Gagasan itu disampaikan Direktur Archipelago Solidarity Foundation Dipl-Oek Engelina Pattiasina dalam sarasehan dengan tema "Memaknai Warisan Nilai Juang Martha Christina Tiahahu (4 Januari 1800- 4 Januari 2015) di Jakarta, Selasa.
Sejumlah tokoh menghadiri pertemuan ini, termasuk dari Universitas Pattimura dan sejarawan Dr Semmy Touwe serta tokoh masyarakat Maluku Raja Abubu Nusa Laut.
Dari unsur pemerintah hadir Deputi Bidang Sosial dan Hukum Kementerian Pemberdayaan Perempuan dan Perlindungan Anak Heru Karsidi dan Dr Wilian Sabandar dari REDD+.
Engelina mengemukakan, dari sedikit rekaman kisah Martha Christina, ada banyak keteladanan, nilai dan aspirasi yang diperlukan saat ini.
Martha Christina Tiahahu lahir di Nusa Laut, Maluku, 4 Januari 1800 dan meninggal di Laut Banda, Maluku, 2 Januari 1818 pada umur 18 tahun.
Dia adalah seorang gadis dari Desa Abubu di Pulau Nusa Laut. Ia mengangkat senjata melawan penjajah Belanda berumur 17 tahun.
Ayahnya adalah Kapitan Paulus Tiahahu, seorang kapitan dari negeri Abubu yang juga pembantu Thomas Matulessy dalam perang Pattimura tahun 1817 melawan Belanda.
Di kalangan para pejuang dan masyarakat sampai di kalangan musuh, ia dikenal sebagai gadis pemberani dan konsekuen terhadap cita-cita perjuangannya.
Di dalam pertempuran yang sengit di Desa Ouw - Ullath jasirah Tenggara Pulau Saparua, Belanda menangkap para tokoh pejuang.
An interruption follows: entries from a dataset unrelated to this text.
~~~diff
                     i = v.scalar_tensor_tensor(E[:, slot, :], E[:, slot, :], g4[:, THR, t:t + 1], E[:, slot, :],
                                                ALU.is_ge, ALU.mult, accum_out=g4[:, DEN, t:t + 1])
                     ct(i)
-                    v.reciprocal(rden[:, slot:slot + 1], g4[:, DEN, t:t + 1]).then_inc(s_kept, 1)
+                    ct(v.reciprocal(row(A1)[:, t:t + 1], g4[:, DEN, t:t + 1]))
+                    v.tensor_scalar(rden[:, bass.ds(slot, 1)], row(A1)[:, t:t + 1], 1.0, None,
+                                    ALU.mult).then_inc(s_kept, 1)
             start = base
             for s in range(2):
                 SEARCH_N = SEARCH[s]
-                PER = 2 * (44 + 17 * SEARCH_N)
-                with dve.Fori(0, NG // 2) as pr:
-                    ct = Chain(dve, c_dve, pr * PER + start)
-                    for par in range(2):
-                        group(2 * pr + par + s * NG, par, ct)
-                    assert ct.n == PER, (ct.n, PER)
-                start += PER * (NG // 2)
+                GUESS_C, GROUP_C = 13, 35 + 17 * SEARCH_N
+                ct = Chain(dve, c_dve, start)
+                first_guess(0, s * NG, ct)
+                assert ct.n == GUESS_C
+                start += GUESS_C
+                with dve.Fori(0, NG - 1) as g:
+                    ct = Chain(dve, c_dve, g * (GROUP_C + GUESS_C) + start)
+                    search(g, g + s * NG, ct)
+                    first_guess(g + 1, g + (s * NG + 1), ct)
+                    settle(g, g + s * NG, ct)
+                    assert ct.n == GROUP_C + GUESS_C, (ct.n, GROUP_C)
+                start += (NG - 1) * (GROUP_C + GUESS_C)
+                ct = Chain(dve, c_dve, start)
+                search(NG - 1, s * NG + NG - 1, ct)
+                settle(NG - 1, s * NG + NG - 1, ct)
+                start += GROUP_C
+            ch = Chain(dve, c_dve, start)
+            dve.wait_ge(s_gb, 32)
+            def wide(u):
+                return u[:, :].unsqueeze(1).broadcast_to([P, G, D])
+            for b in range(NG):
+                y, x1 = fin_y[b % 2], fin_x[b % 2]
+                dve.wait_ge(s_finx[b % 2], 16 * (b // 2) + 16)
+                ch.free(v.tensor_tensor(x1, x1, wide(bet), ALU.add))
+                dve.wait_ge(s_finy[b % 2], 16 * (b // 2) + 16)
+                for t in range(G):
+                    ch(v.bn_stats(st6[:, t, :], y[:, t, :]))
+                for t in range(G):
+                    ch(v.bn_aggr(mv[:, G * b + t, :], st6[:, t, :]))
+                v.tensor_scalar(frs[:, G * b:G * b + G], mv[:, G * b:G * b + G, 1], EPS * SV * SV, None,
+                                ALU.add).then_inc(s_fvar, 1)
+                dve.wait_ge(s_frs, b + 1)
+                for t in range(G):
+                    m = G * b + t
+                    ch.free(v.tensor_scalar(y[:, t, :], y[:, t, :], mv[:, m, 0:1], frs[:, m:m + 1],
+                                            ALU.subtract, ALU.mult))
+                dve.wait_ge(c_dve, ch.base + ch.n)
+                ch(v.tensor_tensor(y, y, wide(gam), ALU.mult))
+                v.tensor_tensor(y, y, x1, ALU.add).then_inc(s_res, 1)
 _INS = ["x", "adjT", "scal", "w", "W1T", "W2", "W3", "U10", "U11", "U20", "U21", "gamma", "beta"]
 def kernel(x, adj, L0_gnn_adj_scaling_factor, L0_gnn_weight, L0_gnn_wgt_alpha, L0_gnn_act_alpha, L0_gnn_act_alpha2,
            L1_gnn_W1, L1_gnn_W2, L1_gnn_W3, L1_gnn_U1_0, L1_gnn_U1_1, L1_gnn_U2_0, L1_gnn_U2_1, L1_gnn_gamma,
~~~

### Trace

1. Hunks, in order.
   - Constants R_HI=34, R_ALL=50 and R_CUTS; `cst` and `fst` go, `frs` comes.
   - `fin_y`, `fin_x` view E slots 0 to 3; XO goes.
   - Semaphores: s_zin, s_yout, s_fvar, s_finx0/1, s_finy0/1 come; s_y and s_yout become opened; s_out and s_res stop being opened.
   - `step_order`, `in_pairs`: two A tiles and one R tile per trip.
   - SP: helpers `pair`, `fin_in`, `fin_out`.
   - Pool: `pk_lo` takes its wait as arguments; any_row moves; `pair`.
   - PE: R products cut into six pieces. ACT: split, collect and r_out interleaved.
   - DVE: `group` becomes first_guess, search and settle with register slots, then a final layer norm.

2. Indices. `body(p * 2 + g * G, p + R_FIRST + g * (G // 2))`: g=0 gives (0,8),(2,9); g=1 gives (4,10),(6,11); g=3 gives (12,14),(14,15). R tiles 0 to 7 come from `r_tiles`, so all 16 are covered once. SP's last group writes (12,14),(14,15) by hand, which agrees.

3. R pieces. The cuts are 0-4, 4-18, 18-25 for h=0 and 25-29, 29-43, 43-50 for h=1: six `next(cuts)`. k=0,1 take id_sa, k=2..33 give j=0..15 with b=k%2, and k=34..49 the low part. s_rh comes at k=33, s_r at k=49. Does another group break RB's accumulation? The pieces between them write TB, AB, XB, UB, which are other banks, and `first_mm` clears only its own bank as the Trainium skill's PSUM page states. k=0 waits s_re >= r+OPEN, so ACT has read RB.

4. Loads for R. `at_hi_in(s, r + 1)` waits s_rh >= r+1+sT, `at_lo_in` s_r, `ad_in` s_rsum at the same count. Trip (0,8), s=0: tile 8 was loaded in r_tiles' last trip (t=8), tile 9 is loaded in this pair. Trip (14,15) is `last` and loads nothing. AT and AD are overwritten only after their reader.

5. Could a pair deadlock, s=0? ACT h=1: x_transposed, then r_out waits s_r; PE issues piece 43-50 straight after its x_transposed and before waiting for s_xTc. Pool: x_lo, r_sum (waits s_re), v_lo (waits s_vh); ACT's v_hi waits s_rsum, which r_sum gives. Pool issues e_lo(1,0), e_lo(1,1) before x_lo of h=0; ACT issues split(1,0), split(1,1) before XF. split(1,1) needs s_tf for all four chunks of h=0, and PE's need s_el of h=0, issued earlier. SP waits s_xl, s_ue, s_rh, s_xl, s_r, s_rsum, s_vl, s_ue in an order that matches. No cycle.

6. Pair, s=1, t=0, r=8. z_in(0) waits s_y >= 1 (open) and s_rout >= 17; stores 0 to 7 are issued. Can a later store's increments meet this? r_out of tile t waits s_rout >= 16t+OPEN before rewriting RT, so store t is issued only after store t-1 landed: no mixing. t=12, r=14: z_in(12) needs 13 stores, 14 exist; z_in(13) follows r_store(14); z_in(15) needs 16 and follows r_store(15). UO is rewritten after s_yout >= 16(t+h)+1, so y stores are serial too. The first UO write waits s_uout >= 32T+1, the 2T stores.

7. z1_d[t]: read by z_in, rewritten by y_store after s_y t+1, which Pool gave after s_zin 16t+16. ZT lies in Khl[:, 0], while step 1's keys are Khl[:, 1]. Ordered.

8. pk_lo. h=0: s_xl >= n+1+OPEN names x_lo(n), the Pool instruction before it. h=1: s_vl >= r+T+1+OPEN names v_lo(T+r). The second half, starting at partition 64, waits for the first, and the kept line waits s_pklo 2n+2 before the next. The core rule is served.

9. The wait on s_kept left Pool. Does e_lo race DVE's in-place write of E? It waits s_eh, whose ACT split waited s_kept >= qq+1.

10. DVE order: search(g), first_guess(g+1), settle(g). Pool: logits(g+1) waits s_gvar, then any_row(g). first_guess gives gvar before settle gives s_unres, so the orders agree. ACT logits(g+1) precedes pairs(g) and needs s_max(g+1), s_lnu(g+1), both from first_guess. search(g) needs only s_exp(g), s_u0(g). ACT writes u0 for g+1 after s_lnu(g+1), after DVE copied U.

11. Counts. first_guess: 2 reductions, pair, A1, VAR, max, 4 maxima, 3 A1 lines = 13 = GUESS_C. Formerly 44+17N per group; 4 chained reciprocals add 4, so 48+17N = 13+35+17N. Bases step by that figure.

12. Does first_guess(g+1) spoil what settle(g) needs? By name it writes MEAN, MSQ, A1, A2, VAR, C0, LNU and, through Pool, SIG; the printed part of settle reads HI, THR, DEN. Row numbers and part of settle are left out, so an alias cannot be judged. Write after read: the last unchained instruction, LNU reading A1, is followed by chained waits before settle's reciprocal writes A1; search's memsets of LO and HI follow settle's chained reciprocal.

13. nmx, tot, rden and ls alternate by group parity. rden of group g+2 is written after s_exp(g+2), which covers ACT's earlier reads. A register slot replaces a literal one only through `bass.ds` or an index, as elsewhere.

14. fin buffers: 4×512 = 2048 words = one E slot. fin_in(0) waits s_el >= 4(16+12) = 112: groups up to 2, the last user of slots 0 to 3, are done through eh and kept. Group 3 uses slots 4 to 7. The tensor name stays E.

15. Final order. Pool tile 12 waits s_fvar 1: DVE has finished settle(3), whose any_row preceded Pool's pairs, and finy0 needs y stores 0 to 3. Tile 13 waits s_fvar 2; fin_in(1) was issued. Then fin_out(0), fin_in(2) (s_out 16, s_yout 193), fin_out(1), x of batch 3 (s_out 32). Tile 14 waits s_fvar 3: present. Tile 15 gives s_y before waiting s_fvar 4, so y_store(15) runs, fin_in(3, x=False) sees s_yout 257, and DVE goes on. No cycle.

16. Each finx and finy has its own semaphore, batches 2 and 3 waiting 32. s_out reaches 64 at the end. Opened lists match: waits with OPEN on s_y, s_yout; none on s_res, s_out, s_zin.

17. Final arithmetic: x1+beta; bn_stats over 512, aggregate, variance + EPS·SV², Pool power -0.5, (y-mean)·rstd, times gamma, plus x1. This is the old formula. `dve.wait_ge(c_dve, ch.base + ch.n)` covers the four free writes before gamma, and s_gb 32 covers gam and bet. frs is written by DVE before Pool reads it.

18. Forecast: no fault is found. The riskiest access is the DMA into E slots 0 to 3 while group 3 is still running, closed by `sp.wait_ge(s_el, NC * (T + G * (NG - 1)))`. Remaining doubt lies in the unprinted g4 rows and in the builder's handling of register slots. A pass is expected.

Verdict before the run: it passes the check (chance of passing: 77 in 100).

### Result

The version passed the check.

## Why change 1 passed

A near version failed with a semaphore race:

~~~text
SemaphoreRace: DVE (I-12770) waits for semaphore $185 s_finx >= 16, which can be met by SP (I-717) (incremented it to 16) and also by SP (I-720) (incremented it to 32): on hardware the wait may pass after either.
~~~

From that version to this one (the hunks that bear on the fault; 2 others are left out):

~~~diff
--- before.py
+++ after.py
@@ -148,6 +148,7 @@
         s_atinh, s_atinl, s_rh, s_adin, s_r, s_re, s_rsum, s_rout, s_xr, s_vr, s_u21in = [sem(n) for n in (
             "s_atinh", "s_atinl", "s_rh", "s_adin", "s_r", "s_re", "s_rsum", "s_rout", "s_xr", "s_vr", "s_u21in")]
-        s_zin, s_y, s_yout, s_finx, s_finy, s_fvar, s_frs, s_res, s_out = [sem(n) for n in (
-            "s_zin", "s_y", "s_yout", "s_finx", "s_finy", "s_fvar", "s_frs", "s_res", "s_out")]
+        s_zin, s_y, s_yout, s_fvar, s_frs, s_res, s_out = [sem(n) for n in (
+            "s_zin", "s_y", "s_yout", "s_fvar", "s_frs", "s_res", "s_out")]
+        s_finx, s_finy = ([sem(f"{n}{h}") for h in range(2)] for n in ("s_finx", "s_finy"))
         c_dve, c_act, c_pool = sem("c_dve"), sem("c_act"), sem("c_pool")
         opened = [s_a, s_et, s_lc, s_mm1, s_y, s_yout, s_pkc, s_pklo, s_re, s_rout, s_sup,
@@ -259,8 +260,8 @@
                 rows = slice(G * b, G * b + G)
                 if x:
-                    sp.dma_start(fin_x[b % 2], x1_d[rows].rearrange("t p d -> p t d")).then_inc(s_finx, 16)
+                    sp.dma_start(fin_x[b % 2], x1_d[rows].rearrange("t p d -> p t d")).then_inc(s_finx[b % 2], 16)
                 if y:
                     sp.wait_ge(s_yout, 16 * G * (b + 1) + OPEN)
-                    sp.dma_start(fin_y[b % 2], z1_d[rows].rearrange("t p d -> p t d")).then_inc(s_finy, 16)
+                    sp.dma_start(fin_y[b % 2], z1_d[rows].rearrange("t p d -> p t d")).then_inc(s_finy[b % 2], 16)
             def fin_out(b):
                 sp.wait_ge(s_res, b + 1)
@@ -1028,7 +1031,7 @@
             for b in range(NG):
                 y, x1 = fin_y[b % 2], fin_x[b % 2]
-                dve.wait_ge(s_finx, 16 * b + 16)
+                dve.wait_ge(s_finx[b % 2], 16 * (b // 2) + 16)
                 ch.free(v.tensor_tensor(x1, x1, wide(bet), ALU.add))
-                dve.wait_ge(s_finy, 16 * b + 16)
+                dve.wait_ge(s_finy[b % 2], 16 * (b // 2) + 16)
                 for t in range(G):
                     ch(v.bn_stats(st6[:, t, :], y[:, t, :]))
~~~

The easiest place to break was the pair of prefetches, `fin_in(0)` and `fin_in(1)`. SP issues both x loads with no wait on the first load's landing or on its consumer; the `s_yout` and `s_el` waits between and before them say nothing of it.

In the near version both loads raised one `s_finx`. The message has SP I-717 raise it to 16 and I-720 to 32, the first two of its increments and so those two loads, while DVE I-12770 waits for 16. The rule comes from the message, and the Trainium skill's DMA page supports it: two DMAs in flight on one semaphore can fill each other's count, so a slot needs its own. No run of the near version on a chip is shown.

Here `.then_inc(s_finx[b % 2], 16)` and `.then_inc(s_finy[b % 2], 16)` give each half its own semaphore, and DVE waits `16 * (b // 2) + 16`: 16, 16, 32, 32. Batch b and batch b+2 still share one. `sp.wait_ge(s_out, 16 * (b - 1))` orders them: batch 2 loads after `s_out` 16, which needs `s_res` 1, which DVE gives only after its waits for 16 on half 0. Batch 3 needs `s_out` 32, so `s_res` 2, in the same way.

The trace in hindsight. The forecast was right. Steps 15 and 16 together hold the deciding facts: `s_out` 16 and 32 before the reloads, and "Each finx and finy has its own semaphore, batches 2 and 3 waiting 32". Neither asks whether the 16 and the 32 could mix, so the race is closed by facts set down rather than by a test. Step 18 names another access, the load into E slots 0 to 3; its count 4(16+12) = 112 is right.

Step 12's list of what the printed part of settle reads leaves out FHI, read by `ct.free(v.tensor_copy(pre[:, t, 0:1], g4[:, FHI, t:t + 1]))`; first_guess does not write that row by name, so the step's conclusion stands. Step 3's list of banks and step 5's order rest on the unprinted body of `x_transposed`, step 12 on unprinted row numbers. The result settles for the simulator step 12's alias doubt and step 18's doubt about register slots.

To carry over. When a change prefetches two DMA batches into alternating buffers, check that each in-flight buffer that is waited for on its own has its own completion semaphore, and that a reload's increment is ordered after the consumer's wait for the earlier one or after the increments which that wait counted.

Ada yang harus mati digantung dan ada yang dibuang ke Pulau Jawa. Kapitan Paulus Tiahahu divonis hukum mati tembak.
Martha Christina berjuang untuk melepaskan ayahnya dari hukuman mati, namun ia tidak berdaya dan meneruskan bergerilyanya di hutan, tetapi akhirnya tertangkap dan diasingkan.
Di Kapal Perang Eversten, Martha Christina Tiahahu menemui ajalnya dan dengan penghormatan militer jasadnya diluncurkan di Laut Banda menjelang tanggal 2 Januari 1818.
Martha Christina dikukuhkan sebagai Pahlawan Kemerdekaan Nasional oleh Pemerintah Republik Indonesia.